マレンゴ局長は青ざめた。死者は0歳から21歳まで300名以上にのぼり、重症が400人、芳翠城の要経過観察者だけでも4500人近い。
ミナス・サレの7歳以下で無事だった子供は数えるほどで、念のために数日中にガーランドの誕生呪を授けることになった。
「この状態でガーランドに戦は仕掛けられまい……グウィネス殿とて時期が悪いくらい分かるだろうが、突然死の原因がサージ・ウォールの毒と吹聴した責任をどう取るつもりか。
いや、はぐらかすに決まっている。私に押しつけるに違いないが、それくらいなら医局にお鉢を回してやる。くそっ!」
やみくもに机を叩いているところに、クラカーナが入室した。
「マレンゴよ、お前も心を痛めているのか。それともこの不幸に怒っているのか」
「は! ……は、領国主殿。耐えがたい屈辱につい拳を上げてしまったまでです」
「何が屈辱なのだ」
「我ら玄街のコードの脆弱さ、そして敵であるガーランド・ヴィザーツの力を借りねばならなかったこと。これほどの悔しさがあるでしょうか」
「お前がガーランドの調停を憎悪するのは儂もよく知っている。メイス三領国の紛争調停でマレンゴ一族は生業を失い、煮え湯を飲まされた。

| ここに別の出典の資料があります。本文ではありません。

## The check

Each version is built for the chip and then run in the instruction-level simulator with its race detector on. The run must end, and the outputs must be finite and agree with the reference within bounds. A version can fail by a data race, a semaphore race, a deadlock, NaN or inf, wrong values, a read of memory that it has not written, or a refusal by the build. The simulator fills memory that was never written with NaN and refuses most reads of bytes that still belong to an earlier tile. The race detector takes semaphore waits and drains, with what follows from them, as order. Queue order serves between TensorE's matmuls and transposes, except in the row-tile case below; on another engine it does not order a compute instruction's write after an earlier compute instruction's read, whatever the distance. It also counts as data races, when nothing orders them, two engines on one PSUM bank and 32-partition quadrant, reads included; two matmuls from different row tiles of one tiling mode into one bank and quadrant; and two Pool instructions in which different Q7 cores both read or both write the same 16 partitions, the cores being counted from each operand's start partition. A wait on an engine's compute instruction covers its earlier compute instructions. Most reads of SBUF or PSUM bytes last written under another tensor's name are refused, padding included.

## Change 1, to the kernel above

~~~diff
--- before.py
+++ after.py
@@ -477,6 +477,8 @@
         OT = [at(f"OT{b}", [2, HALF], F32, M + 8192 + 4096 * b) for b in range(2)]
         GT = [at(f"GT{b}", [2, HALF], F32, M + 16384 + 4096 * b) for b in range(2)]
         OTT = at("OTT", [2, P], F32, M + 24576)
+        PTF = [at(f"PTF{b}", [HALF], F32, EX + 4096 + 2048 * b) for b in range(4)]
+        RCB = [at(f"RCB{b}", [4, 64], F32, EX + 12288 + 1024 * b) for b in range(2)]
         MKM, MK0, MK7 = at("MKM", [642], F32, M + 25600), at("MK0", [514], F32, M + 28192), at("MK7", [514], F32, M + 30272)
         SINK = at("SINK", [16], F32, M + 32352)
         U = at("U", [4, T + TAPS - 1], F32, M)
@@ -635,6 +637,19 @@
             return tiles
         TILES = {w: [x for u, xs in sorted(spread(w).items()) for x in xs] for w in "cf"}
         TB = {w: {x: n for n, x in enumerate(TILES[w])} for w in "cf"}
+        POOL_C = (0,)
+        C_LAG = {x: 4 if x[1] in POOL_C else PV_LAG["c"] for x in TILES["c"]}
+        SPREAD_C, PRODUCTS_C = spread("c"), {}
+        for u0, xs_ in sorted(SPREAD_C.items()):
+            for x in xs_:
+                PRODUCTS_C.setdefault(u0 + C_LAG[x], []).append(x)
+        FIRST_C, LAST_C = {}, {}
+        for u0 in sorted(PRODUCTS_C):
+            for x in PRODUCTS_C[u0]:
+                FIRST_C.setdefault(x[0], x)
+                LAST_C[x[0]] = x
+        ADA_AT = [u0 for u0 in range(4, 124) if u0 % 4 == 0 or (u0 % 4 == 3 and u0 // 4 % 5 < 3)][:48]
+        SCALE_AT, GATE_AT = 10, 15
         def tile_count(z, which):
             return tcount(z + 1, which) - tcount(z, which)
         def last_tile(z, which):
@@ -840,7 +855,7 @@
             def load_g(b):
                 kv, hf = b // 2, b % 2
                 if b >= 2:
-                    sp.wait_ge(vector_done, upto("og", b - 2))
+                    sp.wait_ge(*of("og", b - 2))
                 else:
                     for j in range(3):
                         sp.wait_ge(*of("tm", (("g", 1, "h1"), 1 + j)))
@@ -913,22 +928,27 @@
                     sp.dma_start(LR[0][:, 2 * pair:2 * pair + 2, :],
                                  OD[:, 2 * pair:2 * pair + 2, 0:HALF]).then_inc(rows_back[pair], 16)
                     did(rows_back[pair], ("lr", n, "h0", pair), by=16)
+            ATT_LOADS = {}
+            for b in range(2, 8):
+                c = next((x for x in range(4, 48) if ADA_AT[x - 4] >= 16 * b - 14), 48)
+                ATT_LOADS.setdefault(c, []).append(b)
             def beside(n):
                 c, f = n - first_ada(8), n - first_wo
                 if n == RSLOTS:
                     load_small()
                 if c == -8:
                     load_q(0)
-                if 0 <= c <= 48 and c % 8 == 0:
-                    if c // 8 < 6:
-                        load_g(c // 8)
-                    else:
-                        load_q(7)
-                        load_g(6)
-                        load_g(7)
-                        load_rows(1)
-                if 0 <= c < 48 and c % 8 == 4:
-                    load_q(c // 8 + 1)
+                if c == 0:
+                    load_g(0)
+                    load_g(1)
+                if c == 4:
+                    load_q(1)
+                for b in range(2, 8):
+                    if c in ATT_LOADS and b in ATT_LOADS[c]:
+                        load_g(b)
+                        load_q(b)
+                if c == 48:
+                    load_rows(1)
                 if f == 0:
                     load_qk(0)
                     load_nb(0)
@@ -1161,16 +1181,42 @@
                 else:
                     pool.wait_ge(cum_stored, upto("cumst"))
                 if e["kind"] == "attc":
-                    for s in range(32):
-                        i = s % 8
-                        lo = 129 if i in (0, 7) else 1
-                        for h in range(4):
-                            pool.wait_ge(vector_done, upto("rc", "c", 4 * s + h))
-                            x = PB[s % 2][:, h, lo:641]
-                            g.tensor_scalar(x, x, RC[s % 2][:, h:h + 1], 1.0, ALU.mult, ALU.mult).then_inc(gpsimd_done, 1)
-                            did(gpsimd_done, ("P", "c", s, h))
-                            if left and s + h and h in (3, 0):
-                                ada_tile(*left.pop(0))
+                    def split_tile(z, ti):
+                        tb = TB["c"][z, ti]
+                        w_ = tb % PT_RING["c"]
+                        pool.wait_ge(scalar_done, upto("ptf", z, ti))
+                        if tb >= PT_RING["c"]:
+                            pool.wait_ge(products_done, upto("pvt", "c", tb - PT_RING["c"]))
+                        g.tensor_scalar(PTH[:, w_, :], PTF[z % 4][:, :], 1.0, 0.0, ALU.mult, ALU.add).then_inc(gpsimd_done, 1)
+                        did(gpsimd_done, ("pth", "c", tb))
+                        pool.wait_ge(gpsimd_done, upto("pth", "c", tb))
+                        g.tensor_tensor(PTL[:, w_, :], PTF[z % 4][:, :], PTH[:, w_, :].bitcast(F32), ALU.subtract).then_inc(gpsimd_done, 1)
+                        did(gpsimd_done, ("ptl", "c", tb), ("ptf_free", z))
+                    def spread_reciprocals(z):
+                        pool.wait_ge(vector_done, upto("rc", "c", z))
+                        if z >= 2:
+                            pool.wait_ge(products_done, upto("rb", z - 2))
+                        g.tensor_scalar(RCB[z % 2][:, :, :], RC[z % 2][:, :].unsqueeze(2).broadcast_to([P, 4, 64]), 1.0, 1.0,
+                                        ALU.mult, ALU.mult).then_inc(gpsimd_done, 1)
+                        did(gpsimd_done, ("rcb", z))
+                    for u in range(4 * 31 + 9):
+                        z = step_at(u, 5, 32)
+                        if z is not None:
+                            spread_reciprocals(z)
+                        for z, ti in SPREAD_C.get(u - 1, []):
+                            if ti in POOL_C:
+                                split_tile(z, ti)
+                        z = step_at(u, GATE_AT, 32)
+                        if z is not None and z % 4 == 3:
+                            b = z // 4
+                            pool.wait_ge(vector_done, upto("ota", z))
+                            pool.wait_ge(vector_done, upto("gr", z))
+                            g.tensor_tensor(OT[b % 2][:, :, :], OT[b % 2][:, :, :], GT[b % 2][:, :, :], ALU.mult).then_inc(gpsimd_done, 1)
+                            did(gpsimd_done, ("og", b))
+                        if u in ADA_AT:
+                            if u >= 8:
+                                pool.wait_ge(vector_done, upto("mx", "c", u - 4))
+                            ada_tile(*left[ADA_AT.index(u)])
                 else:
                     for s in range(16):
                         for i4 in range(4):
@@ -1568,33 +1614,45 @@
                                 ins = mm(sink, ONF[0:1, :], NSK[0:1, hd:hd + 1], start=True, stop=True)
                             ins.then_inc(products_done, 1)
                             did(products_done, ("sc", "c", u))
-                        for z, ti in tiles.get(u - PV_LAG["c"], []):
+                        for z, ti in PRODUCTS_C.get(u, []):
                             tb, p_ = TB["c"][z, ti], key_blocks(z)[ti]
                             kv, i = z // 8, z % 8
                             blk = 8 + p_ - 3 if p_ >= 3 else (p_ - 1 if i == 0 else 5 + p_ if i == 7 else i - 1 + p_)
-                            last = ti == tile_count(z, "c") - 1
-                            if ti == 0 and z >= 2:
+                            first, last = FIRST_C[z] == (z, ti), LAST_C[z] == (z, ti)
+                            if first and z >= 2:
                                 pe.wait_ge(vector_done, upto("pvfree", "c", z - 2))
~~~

お前は若かった。若かったゆえにつらさばかりを大きくしたのではないか。玄街に身を置いて溜飲を下げるどころか、グウィネスに焚きつけられたくちではないのか」
「無礼を承知で申し上げますが、領国主殿とて同じくちでありましょう」
クラカーナはじろりと目を回した。
「そうであった。まるで催眠術にかかっておったわ。グウィネスにしてやられたのだ、タジ・マレンゴ。儂は玄街であることにこだわりすぎていた。今回の惨事は我々に変化をもたらすだろう。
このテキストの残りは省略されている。